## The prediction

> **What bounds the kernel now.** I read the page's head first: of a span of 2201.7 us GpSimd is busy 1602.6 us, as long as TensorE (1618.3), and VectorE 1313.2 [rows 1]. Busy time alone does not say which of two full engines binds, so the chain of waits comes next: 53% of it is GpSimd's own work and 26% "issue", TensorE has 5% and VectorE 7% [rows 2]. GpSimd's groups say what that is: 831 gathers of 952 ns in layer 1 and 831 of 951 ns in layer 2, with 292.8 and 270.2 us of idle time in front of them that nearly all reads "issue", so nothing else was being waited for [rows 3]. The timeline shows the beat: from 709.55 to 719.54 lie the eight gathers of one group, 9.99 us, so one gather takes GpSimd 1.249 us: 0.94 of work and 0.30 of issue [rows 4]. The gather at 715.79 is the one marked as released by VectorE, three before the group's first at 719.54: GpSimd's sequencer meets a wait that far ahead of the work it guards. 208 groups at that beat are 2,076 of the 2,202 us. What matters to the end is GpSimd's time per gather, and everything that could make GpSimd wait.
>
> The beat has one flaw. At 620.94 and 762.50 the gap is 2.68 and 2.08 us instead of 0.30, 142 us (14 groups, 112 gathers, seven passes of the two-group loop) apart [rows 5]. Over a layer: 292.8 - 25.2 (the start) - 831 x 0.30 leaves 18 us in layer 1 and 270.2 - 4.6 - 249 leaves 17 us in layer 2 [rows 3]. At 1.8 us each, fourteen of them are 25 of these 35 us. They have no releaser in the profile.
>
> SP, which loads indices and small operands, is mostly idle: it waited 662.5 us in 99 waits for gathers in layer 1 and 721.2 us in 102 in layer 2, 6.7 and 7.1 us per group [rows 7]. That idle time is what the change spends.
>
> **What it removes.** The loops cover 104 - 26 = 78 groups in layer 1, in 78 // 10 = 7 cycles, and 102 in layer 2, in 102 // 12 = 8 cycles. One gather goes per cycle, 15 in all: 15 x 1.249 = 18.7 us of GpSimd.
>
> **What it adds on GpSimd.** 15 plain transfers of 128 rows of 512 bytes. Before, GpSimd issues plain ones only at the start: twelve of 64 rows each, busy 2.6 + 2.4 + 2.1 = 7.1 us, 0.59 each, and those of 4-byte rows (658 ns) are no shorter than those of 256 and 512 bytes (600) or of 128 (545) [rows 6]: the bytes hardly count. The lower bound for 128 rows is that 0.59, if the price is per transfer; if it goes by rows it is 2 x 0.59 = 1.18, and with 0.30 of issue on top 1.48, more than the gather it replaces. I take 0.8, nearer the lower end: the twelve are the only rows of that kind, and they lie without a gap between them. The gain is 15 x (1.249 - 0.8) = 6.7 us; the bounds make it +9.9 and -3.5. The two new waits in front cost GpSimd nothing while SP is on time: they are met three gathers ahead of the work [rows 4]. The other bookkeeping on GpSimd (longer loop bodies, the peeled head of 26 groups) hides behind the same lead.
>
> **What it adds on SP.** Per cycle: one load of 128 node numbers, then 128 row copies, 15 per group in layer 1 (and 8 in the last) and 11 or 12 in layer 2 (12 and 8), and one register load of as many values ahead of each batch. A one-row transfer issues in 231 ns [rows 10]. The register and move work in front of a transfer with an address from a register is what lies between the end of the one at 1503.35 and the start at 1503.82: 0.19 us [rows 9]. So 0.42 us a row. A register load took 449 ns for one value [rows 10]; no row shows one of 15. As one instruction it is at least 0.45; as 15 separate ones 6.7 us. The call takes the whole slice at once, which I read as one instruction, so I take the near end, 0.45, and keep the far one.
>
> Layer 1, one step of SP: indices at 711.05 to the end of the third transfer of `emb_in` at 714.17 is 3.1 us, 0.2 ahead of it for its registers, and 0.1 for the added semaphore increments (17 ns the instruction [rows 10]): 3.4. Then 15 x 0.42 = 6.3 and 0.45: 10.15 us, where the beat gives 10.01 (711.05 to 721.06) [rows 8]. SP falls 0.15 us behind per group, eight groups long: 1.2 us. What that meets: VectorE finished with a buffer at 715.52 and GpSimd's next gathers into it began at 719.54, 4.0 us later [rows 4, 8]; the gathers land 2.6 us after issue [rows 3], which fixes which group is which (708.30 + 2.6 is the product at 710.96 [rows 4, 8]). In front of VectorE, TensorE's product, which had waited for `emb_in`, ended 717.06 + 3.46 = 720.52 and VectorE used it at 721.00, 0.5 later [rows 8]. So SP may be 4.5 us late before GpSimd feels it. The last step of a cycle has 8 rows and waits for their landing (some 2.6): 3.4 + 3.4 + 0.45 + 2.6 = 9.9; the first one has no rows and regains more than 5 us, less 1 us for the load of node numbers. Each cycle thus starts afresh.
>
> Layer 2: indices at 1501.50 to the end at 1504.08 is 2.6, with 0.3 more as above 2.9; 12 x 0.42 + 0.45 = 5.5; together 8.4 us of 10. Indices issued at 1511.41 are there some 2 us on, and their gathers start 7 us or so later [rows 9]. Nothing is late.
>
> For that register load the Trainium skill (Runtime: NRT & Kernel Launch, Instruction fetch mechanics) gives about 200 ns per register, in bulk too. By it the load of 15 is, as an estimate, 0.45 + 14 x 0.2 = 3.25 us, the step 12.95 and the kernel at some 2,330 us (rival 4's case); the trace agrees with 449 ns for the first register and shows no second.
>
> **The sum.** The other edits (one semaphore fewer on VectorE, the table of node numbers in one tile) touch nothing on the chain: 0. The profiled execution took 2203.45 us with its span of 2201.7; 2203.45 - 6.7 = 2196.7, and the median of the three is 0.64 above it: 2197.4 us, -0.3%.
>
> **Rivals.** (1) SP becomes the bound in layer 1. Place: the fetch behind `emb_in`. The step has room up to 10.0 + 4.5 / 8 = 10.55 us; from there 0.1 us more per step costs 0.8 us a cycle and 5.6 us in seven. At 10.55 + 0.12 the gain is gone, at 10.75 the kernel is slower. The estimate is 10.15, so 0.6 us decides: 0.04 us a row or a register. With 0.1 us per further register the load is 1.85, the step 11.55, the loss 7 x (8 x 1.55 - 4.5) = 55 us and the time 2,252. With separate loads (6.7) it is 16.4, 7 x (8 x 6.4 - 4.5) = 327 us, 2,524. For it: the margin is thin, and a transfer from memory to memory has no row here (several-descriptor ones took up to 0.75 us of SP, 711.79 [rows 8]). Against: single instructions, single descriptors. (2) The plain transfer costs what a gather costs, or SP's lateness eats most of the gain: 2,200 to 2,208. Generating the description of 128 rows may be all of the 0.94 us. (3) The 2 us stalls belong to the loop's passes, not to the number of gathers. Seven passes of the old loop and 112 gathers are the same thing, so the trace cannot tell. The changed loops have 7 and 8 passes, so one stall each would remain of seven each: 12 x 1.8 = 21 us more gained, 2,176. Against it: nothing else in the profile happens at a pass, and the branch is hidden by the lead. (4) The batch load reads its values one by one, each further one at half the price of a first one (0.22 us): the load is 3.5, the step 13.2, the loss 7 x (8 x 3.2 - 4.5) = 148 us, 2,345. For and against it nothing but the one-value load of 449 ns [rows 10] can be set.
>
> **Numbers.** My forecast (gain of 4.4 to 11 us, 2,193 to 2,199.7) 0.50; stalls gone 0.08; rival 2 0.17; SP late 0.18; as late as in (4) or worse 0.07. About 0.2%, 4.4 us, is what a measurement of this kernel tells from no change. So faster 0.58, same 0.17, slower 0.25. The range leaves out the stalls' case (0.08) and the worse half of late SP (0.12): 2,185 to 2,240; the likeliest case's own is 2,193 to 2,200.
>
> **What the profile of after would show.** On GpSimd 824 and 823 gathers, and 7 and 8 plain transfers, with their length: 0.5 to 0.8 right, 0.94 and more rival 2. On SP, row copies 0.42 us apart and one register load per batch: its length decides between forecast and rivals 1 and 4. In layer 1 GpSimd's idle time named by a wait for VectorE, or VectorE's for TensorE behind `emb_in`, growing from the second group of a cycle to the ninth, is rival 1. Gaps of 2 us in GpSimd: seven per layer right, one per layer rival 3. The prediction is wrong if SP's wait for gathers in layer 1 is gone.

·····

WORK ITEM :: Within the entries, find all lines holding "above" and copy each one.

TASK RESULT ::
> Layer 2: indices at 1501.50 to the end at 1504.08 is 2.6, with 0.3 more as above 2.9; 12 x 0.42 + 0.45 = 5.5; together 8.4 us of 10. Indices issued at 1511.41 are there some 2 us on, and their gathers start 7 us or so later [rows 9]. Nothing is late.
> **The sum.** The other edits (one semaphore fewer on VectorE, the table of node numbers in one tile) touch nothing on the chain: 0. The profiled execution took 2203.45 us with its span of 2201.7; 2203.45 - 6.7 = 2196.7, and the median of the three is 0.64 above it: 2197.4 us, -0.3%.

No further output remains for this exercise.